Only these lines are needed: the first line of the entries below through the line with "pe.wait_ge(squared[h], k + 1)", each returned exactly.

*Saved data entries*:
····················
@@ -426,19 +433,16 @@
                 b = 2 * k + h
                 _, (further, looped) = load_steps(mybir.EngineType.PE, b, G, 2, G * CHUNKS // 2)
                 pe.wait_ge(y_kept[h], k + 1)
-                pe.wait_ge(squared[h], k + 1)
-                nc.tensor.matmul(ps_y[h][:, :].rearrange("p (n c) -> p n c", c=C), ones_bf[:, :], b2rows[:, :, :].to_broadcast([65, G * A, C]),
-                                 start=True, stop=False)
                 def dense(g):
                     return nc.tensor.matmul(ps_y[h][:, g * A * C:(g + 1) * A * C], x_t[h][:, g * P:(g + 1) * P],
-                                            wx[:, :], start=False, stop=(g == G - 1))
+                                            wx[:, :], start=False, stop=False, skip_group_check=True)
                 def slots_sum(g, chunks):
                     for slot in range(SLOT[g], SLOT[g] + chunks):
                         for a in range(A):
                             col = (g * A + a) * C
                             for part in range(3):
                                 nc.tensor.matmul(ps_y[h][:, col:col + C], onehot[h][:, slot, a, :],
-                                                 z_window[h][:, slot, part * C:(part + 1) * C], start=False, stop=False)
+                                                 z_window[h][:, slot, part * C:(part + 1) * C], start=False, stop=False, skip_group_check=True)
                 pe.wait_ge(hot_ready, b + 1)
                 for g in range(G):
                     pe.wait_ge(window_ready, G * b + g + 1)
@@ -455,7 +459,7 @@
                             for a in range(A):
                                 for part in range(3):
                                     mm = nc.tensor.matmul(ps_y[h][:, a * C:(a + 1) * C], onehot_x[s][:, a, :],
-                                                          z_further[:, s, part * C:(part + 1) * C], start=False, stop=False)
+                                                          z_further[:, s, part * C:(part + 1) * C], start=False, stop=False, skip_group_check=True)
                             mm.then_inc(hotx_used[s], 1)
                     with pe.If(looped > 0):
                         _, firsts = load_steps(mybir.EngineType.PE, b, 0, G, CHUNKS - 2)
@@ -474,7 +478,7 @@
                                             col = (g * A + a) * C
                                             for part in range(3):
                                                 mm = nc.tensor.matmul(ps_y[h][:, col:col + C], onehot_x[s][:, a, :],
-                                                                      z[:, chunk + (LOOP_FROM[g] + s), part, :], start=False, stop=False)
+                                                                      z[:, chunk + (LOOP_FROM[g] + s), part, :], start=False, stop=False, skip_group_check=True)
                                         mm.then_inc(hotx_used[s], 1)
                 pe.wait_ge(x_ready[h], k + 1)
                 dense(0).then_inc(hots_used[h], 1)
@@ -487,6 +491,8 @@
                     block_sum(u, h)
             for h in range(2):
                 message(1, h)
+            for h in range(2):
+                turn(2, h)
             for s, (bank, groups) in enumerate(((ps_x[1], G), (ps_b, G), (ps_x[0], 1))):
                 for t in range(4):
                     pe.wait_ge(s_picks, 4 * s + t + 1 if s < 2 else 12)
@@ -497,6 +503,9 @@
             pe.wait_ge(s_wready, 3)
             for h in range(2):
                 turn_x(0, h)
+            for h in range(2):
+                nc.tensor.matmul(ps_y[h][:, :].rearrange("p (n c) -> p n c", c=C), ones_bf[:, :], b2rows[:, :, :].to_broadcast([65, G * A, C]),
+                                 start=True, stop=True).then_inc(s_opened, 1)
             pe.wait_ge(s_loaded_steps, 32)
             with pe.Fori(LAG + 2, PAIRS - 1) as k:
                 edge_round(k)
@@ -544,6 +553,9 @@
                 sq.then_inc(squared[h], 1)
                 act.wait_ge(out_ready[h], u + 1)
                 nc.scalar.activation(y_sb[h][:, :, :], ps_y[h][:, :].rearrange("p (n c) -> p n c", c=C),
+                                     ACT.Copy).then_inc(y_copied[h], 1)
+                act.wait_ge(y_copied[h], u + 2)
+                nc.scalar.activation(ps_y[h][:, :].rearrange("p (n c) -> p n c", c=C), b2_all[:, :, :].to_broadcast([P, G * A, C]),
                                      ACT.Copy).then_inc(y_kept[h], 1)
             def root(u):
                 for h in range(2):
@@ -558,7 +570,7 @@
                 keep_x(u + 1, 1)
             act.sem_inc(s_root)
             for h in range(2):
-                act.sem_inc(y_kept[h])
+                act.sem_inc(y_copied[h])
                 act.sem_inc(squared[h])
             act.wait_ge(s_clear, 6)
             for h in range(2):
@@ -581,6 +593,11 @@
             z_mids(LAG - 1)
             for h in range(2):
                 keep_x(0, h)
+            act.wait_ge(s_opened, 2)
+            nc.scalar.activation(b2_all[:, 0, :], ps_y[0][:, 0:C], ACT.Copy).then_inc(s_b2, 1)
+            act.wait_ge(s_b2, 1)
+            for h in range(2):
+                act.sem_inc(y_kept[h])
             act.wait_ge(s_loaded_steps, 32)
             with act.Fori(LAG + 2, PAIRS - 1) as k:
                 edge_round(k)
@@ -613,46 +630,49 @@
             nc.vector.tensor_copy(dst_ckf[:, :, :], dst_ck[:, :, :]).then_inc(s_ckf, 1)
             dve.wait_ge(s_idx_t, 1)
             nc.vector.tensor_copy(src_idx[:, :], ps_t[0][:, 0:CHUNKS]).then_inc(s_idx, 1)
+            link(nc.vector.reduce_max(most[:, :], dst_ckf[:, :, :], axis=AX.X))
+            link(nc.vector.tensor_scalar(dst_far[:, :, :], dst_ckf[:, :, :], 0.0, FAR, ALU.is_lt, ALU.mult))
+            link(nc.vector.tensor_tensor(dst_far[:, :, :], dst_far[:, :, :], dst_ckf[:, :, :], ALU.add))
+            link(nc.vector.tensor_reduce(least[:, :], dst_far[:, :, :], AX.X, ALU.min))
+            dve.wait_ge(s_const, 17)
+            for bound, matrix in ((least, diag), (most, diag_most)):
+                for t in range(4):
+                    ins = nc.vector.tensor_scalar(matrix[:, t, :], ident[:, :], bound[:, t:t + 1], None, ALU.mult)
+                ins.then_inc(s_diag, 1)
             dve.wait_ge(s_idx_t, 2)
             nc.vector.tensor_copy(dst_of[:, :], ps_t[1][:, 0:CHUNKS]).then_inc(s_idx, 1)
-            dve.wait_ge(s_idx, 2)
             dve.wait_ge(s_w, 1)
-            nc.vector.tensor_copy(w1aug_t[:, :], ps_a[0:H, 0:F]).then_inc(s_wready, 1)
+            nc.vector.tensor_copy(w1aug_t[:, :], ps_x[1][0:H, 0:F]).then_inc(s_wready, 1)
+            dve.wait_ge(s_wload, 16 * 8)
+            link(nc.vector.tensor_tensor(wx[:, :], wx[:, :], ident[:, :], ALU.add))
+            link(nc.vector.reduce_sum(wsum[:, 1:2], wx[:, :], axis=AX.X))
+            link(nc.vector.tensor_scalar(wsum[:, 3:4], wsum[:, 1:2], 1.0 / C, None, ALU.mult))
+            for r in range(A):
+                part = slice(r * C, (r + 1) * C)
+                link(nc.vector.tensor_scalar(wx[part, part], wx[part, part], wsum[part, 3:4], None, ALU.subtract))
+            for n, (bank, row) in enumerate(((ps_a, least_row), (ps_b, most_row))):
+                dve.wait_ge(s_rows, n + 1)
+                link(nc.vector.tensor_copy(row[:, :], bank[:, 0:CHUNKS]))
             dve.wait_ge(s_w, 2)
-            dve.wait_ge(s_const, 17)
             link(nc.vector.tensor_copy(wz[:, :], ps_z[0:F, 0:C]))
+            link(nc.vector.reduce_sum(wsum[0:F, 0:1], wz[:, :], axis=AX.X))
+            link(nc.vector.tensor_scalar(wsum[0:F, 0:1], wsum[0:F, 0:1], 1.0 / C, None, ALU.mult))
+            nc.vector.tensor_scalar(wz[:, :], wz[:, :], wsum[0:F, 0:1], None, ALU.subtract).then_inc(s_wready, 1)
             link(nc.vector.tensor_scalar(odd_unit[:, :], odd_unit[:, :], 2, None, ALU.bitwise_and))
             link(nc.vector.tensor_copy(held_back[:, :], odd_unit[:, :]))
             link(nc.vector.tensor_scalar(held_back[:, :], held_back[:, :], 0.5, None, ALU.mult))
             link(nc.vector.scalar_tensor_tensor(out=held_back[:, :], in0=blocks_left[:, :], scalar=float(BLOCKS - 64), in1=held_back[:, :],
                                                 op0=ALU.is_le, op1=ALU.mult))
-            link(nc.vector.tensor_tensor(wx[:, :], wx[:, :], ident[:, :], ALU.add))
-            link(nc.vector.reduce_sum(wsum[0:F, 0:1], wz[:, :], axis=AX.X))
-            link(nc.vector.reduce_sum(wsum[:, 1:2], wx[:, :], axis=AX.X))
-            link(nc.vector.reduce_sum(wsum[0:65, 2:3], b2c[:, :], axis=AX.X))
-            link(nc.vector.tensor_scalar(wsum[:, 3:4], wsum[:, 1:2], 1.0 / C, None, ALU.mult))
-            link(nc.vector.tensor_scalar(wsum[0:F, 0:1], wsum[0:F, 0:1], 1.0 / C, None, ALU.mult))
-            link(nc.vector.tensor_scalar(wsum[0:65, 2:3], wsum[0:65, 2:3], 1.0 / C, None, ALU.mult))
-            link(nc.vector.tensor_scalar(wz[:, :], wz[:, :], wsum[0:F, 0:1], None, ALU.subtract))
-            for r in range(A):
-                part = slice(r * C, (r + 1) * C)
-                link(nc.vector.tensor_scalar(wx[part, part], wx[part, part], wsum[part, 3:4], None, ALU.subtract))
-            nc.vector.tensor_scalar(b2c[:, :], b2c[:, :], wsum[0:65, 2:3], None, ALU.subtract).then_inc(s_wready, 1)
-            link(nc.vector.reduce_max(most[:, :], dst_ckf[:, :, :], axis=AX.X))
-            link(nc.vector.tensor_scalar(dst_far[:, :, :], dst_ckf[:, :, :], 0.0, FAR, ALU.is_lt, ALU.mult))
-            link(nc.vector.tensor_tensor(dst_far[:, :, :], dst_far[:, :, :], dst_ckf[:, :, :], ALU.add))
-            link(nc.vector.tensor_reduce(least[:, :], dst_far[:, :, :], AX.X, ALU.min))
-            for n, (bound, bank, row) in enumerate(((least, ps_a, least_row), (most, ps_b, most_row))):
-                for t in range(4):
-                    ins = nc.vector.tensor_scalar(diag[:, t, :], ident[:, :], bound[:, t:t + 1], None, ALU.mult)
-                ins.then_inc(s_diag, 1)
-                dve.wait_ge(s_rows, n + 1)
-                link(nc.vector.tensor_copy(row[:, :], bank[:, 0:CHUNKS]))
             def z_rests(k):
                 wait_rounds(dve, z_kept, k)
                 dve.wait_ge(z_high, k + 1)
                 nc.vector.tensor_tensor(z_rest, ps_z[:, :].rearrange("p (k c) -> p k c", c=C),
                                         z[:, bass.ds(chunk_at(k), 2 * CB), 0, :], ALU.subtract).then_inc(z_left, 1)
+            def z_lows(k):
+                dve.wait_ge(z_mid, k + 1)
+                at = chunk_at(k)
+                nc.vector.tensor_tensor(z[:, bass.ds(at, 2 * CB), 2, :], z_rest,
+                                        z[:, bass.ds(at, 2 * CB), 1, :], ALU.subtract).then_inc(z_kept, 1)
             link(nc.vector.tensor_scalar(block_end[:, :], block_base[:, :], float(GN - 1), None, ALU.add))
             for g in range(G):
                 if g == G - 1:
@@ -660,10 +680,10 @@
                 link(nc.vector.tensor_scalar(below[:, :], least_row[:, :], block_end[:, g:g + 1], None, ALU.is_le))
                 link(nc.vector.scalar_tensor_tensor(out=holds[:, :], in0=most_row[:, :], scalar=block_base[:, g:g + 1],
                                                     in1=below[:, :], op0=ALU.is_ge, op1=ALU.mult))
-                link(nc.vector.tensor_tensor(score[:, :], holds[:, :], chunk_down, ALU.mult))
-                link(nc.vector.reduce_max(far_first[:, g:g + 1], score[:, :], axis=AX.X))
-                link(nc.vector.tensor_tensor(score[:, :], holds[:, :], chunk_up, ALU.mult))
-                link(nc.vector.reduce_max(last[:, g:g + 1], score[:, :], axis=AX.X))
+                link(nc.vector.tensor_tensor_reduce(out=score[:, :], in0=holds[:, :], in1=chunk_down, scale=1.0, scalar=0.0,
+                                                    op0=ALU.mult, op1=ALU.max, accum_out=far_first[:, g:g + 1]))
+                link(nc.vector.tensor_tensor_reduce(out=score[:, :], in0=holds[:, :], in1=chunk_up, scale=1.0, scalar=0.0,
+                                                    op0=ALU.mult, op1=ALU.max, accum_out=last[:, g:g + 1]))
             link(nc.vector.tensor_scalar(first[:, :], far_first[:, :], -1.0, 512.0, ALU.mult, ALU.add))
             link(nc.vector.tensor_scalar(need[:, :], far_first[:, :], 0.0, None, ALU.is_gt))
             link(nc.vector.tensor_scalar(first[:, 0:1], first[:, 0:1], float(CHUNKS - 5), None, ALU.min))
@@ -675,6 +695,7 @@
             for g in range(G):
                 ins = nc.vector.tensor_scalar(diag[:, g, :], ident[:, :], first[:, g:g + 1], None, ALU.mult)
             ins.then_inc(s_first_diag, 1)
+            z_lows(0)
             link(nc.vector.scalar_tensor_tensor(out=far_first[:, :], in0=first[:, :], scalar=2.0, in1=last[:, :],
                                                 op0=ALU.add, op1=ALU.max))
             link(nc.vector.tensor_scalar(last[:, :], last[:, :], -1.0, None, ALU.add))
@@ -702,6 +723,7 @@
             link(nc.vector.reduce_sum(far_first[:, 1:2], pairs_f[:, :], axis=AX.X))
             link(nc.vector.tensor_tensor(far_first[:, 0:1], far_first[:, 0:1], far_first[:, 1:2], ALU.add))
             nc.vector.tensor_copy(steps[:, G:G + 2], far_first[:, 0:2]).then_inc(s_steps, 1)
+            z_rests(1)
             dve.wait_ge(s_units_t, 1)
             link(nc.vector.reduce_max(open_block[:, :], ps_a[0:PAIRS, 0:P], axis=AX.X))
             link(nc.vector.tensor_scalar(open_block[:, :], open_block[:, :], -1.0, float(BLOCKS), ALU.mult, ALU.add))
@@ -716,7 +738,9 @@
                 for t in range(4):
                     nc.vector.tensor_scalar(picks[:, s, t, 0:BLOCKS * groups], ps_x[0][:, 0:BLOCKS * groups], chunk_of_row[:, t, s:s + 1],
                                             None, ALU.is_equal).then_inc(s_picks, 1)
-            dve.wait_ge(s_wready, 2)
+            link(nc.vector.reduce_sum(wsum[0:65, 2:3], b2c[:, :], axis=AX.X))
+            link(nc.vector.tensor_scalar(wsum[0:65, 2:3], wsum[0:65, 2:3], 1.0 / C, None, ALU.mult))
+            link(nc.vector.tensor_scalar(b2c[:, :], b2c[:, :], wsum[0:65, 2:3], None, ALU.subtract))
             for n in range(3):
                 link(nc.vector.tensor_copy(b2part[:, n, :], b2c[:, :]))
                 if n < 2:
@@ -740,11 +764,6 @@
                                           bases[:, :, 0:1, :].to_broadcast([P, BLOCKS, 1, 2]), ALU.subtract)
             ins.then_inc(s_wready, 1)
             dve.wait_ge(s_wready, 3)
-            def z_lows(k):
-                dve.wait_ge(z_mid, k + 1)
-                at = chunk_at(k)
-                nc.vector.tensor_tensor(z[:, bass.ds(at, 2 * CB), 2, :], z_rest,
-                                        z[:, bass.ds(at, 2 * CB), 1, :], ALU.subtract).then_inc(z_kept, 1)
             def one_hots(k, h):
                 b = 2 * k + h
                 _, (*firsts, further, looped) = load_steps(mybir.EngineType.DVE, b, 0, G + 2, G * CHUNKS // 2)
····················
*Output for this task*:
@@ -426,19 +433,16 @@
                 b = 2 * k + h
                 _, (further, looped) = load_steps(mybir.EngineType.PE, b, G, 2, G * CHUNKS // 2)
                 pe.wait_ge(y_kept[h], k + 1)
-                pe.wait_ge(squared[h], k + 1)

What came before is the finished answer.